Roger Waters came up with the idea for The Wall after Pink Floyd's 1977 tour. Over the next year, he developed the idea, and when the band reconvened, he had a 90-minute demo with just his voice and guitar to lay out his vision. With help from producer Bob Ezrin, Waters and the band expanded the songs and tied them all together with sound effects and musical transitions. Many of the songs changed drastically from Waters' demo, but "Mother" hewed close to the original. Other songs that remained pretty much intact include "Is There Anybody Out There?" and "Don't Leave Me Now."

Roger Waters took over most of the songwriting in Pink Floyd starting with their 1975 album Wish You Were Here. By the time they recorded The Wall, there was a great deal of tension in the band. They pulled off one more album (The Final Cut in 1983) before Waters left, which he assumed would be the end of the group. He was wrong. Gilmour and company carried on without him as Pink Floyd, releasing their first Waters-less album, A Momentary Lapse Of Reason, in 1987.

Waters wasn't done performing The Wall though. In 1990 he staged an ambitious concert in Berlin to celebrate the fall of the Berlin Wall, enlisting famous singers to help out. On "Mother," he was joined by Sinéad O'Connor and three members of The Band: Garth Hudson, Rick Danko and Levon Helm.

Pearl Jam performed "Mother" on September 30, 2011 as part of a week-long Pink Floyd tribute on Late Night with Jimmy Fallon. The Shins, Foo Fighters, MGMT, and Dierks Bentley all played Pink Floyd songs on the show that week.

Dixie Chicks lead singer Natalie Maines recorded a cover version in 2013 which was the title track to her first solo album. She decided to cover the song after hearing Roger Waters perform it on his The Wall Live tour, which ran 2010-2013. Waters loved her rendition, telling Rolling Stone, "I get goosebumps just talking about it."

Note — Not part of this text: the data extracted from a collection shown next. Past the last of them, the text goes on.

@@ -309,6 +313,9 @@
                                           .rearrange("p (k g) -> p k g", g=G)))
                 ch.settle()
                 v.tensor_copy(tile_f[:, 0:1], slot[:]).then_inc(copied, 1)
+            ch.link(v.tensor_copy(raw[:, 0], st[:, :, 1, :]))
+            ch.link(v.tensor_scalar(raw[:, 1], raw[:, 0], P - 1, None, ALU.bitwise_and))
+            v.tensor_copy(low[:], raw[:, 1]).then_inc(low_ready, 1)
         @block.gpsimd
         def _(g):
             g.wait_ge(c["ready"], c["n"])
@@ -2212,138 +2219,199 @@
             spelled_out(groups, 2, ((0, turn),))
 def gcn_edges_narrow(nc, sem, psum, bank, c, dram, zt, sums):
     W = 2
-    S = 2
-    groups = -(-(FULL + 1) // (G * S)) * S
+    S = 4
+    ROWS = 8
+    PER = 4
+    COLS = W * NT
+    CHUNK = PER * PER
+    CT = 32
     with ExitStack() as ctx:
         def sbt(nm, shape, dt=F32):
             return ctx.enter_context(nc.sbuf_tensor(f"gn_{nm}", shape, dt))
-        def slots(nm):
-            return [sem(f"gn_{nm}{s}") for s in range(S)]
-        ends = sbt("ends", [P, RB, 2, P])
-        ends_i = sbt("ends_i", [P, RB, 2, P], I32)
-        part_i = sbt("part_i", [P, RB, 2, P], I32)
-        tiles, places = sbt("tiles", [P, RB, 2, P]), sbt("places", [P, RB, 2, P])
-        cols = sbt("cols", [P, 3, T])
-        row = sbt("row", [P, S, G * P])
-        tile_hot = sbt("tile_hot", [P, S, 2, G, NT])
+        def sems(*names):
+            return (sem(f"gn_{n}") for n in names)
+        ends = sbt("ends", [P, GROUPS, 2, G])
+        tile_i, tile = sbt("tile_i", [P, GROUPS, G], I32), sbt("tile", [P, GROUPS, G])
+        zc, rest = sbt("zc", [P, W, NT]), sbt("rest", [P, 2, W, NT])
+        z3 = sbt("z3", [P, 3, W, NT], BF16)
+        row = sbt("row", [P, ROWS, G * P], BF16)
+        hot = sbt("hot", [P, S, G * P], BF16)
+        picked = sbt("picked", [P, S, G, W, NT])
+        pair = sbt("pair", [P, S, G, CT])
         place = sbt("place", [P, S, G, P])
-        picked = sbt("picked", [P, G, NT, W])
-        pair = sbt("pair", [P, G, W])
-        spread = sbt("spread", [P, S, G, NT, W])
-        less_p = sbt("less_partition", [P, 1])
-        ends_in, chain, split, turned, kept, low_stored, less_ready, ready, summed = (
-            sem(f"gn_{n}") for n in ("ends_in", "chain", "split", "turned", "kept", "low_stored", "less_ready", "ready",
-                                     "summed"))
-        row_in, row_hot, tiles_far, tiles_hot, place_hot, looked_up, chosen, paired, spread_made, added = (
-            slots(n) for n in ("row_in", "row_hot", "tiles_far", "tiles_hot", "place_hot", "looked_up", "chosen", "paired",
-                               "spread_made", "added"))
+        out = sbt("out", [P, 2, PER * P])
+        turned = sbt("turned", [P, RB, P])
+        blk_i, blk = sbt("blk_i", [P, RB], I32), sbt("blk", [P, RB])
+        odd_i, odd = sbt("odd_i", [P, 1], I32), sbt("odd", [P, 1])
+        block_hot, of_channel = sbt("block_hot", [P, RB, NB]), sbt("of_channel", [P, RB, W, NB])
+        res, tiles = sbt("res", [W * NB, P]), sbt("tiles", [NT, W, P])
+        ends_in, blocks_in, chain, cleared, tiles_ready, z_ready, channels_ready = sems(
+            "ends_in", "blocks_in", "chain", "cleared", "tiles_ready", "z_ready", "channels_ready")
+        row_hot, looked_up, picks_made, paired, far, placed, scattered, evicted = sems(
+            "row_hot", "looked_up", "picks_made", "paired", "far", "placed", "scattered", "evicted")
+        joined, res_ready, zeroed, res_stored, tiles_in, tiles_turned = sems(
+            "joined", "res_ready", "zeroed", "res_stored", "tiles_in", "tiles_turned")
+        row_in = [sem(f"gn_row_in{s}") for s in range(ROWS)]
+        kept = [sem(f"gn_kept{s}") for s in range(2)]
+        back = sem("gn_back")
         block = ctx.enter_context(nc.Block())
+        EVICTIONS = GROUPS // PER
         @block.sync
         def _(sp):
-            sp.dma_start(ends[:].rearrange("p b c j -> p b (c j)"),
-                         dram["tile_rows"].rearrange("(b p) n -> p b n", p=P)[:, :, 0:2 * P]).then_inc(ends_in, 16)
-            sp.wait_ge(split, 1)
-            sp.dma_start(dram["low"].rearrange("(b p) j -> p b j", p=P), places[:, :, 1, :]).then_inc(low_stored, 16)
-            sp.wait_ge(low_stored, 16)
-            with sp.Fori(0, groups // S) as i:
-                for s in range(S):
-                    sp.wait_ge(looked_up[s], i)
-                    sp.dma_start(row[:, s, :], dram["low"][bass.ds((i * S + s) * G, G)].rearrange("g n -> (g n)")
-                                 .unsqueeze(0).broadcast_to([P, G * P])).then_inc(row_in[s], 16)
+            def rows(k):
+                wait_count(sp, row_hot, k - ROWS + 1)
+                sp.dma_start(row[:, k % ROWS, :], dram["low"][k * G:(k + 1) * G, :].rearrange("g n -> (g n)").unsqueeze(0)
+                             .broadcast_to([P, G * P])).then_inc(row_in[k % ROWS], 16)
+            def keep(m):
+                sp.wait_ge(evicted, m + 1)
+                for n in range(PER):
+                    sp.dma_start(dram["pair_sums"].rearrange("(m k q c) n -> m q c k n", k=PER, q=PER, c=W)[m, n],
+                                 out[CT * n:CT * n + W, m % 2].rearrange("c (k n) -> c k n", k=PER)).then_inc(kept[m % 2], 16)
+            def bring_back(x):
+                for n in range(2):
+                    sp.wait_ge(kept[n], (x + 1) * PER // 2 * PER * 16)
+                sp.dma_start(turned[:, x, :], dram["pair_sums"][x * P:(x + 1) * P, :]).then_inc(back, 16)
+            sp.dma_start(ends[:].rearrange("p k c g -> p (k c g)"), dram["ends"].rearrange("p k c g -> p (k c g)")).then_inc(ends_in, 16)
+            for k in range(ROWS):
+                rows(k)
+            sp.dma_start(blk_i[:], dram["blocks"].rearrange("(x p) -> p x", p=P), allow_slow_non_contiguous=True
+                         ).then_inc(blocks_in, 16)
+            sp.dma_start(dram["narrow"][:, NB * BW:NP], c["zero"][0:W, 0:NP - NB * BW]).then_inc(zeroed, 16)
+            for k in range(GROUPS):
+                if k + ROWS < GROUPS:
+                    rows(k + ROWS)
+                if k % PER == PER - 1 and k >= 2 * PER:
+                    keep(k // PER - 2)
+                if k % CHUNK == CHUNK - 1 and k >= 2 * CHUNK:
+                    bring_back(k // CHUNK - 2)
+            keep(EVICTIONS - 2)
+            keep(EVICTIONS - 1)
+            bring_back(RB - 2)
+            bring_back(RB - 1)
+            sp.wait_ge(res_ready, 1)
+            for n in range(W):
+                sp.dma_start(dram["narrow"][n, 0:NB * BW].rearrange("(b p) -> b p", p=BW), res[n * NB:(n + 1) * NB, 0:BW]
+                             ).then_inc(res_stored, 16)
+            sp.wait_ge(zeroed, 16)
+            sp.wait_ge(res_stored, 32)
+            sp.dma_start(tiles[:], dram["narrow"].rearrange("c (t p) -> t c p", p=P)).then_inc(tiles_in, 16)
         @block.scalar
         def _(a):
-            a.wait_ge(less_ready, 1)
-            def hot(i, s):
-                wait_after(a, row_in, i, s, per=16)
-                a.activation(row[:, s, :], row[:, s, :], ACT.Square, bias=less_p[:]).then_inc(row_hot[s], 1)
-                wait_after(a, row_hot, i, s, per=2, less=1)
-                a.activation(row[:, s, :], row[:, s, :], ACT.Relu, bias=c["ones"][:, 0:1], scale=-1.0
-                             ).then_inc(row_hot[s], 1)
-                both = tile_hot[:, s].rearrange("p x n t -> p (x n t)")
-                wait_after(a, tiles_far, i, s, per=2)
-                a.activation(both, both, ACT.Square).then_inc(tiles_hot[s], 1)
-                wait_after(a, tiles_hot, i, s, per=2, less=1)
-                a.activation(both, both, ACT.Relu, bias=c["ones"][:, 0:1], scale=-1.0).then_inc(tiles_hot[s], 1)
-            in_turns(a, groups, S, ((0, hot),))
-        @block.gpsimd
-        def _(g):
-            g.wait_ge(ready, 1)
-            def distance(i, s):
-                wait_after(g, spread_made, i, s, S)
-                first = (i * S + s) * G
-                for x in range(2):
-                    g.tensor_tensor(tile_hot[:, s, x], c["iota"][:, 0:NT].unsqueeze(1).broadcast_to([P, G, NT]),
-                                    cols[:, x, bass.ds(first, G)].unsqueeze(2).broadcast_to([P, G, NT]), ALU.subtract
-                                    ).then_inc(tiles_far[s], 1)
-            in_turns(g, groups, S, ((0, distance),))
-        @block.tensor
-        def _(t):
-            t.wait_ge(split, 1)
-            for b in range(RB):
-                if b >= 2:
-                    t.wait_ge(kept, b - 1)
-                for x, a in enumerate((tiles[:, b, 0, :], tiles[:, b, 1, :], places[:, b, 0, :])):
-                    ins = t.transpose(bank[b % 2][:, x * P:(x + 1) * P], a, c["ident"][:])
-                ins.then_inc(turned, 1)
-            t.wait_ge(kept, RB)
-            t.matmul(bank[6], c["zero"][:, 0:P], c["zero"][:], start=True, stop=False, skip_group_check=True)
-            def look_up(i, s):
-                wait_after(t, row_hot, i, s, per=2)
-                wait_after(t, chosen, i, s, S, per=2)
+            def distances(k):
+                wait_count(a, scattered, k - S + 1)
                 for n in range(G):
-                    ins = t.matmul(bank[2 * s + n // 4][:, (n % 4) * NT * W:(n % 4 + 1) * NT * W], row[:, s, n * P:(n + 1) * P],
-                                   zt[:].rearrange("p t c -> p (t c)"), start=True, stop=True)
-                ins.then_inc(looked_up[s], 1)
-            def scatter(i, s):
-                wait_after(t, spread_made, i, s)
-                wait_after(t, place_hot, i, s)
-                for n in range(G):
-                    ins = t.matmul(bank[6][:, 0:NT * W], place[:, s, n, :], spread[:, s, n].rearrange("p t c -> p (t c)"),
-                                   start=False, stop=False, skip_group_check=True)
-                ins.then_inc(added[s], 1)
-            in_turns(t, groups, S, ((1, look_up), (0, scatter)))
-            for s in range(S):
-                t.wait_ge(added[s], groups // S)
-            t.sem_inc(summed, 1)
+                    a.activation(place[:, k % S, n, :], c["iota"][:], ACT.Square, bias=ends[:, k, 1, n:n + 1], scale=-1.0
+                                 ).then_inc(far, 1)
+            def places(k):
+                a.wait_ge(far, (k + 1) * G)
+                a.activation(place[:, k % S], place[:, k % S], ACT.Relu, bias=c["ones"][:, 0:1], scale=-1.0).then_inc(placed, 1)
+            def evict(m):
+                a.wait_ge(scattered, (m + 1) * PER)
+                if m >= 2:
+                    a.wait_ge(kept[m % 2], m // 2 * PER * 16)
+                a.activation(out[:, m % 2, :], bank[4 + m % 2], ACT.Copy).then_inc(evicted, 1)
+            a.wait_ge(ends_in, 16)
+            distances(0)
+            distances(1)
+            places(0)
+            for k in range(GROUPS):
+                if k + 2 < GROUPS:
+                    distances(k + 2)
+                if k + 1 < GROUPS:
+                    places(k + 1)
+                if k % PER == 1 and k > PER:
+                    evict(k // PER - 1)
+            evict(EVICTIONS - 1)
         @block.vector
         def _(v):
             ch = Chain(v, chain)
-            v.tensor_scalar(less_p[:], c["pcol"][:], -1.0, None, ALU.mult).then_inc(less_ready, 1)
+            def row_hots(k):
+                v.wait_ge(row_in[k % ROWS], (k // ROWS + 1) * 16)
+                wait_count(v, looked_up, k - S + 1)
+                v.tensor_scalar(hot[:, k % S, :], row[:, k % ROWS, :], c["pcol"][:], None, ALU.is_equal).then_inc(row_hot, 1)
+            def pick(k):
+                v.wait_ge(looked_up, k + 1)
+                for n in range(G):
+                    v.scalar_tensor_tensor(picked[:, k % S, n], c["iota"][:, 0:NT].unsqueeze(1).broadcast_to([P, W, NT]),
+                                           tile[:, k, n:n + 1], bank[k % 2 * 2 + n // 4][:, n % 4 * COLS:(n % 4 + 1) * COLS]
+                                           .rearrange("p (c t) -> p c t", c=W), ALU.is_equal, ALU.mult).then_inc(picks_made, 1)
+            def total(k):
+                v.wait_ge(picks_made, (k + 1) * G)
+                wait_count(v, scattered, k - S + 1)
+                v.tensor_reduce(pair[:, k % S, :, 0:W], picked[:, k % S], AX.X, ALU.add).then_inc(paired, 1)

"Goodbye Blue Sky" is part of Pink Floyd's seminal album The Wall, the creation of founding member Roger Waters. It's a concept album centered on the character Pink, who is in many ways an outcrop of Waters' psyche. The song finds Pink in early adolescence, already beset by fear in the aftermath of World War II in England ("Did you hear the falling bombs?"). He's getting ready to set out on his own, leaving behind any childhood innocence - the "blue sky."

On the vinyl version of the album, "Goodbye Blue Sky" is the first track on Side 2 (The Wall was a double album). In an interview around the album's release, Roger Waters described the song as being a recap of the first side of album one, summing up Pink's life to that point. As Waters says, in it's most simplistic form "it's remembering one's childhood and then getting ready to set off into the rest of one's life."

The child who says the line, "Look mummy, there's an airplane up in the sky" is Roger's son Harry, who was only two years old at the time. Harry, like his father, also became a musician.

The lead vocal on this one is by Pink Floyd guitarist David Gilmour, who in various spots on the album shows up as the voice of someone addressing Pink. For instance, he's the voice of Pink's mum in "Mother."

The Wall was adapted into an movie in 1982 starring Bob Geldof as Pink. "Goodbye Blue Sky" plays in one of the many sequences animated by Gerald Scarfe. The sequence starts with a dove transforming into a vulture and ends with a cross dripping blood - scary stuff!

Roger Waters left Pink Floyd in 1985 but that didn't stop him from performing The Wall in Berlin in 1990 after the Berlin Wall fell. He used guest vocalists to fill David Gilmour's parts. For "Goodbye Blue Sky" he got a good one: Joni Mitchell.

Waters did an entire tour for the album that ran from 2010 to 2013.